Matthias, (and CCing Brian upstream as a heads-up)
On 23 June 2007 at 15:47, Matthias Klose wrote:
| Package: libgsl0-dev
| Severity: serious
| User: [EMAIL PROTECTED]
| Usertags: goal-ldbl128
|
| Discussed in http://lists.debian.org/debian-devel/2007/05/msg01173.html
|
| With glibc-2.5 and gcc-4.1.2 (and gcc-4.2), the 'long double'
| data type did change from a 64bit representation to a 128bit
| representation on alpha, powerpc, sparc, s390. To allow
| partial upgrades of packages, we will need to rename all
| packages holding libraries with the long double data type in
| their API. Both libc and libstdc++ do not need to be renamed,
| because they support both representations. We rename the library
| packages on all architectures to avoid name mismatches between
| architectures (you can avoid the renaming by supporting both
| datatype representations in the library as done in glibc and
| libstdc++, but unless a library is prepared for that, it does not
| seem to be worth the effort).
|
| It is suggested to rename a package libfoo1 to libfoo1ldbl;
| please wait with the renaming if the package depends on
| another library package which needs renaming.
|
| This package has been indentified as one with header files in
| /usr/include matching 'long *double'. Please close this bug report
| if it is a false positive, or rename the package accordingly.

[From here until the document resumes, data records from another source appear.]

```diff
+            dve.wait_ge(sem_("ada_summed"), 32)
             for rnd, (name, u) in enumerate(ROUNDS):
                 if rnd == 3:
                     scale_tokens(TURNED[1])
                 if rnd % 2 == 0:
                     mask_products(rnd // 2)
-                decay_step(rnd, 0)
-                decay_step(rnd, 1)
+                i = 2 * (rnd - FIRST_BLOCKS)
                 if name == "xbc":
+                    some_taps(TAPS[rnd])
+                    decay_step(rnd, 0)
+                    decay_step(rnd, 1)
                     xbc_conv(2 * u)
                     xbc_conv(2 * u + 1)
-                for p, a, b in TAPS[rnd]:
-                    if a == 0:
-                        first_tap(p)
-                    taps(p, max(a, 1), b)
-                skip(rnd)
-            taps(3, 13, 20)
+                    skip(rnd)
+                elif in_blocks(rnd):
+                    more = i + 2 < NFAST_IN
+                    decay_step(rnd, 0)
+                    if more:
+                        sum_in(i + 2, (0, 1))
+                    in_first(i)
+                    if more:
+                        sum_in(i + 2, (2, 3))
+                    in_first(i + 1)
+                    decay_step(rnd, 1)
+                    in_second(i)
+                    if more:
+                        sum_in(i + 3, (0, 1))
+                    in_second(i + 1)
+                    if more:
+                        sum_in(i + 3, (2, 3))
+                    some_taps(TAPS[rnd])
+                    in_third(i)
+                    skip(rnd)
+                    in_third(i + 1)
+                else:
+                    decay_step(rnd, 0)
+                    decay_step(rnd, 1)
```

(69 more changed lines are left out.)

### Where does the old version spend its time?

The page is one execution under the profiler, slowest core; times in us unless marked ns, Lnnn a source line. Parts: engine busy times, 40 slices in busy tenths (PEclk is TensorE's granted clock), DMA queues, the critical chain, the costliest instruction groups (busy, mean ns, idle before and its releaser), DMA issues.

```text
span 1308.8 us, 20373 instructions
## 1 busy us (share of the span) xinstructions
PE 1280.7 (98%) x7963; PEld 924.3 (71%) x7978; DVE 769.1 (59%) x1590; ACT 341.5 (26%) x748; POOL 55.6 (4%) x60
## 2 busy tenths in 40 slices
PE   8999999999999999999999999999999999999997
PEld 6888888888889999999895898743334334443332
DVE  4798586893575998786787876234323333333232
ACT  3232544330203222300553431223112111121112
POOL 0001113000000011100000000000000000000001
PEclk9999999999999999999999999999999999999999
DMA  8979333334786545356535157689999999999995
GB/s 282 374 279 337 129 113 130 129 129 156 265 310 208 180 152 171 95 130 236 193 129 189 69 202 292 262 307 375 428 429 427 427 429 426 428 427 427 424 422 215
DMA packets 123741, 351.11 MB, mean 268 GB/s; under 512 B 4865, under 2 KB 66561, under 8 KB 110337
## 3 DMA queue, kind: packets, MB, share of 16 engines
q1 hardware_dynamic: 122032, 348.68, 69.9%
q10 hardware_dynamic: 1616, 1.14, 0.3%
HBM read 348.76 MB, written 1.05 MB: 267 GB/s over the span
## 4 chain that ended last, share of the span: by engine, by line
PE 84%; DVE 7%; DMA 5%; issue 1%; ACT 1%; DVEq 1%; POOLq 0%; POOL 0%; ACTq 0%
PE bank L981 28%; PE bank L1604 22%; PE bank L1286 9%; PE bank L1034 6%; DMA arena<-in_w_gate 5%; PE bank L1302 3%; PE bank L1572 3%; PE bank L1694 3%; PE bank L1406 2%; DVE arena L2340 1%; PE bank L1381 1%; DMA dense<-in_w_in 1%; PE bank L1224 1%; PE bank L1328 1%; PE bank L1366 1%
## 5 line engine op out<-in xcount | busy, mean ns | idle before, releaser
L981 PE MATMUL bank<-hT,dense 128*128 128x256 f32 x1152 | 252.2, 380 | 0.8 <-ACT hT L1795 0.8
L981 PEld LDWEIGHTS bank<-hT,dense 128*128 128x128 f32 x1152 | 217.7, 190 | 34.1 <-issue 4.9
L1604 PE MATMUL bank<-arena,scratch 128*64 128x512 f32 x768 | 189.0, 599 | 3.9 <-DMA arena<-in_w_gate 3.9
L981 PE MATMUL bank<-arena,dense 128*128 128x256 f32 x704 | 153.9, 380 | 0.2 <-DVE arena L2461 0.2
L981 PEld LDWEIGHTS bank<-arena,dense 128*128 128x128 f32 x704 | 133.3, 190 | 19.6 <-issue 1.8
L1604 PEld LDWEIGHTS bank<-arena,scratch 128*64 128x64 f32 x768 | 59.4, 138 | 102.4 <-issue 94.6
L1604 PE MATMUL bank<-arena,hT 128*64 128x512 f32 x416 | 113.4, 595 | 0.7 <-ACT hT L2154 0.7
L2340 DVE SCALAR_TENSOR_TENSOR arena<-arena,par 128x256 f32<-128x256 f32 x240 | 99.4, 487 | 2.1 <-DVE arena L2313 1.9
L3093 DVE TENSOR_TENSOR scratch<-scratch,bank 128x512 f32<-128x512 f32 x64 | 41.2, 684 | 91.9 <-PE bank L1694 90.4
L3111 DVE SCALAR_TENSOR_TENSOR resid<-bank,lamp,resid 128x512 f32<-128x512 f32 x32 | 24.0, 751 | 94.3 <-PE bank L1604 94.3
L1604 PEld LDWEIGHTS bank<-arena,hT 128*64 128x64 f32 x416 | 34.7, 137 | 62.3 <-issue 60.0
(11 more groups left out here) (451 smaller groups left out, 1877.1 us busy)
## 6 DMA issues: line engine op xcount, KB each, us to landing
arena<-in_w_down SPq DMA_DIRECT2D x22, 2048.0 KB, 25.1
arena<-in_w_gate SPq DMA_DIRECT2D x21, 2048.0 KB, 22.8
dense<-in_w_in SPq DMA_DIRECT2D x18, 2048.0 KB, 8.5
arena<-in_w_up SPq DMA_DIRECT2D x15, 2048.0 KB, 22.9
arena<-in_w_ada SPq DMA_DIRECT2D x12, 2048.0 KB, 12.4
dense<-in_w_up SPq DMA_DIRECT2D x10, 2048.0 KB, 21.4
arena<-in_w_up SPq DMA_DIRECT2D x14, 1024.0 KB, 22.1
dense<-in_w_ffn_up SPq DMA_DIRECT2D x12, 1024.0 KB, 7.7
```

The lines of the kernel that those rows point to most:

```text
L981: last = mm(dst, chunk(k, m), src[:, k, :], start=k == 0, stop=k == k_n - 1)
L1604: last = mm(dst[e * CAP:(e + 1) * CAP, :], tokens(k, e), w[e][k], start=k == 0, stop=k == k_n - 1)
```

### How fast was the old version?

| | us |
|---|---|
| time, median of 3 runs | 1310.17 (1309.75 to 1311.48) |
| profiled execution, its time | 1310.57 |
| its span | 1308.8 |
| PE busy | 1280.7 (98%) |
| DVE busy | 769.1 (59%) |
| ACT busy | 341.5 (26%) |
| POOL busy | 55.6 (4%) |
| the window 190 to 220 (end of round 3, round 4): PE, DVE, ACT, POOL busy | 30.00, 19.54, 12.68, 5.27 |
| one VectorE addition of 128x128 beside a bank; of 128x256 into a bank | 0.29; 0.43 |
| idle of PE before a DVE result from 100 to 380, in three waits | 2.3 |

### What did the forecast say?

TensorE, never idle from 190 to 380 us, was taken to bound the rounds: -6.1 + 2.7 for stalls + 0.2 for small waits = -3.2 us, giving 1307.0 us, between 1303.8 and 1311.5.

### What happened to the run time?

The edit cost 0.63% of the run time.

That looks like something I should indeed do for libgsl, given that there are
loads of packages depending on libgsl.
Now, I am still calling this libgsl0 even though GSL long pass the 1.0
version. Should I switch at the same time, or simply avoid confusing at and
just append the 'ldbl' ?
Brian,
Or is this something GSL catches in a way similat to glibc and libstdc++ ?
Thanks, Dirk
--
Hell, there are no rules here - we're trying to accomplish something.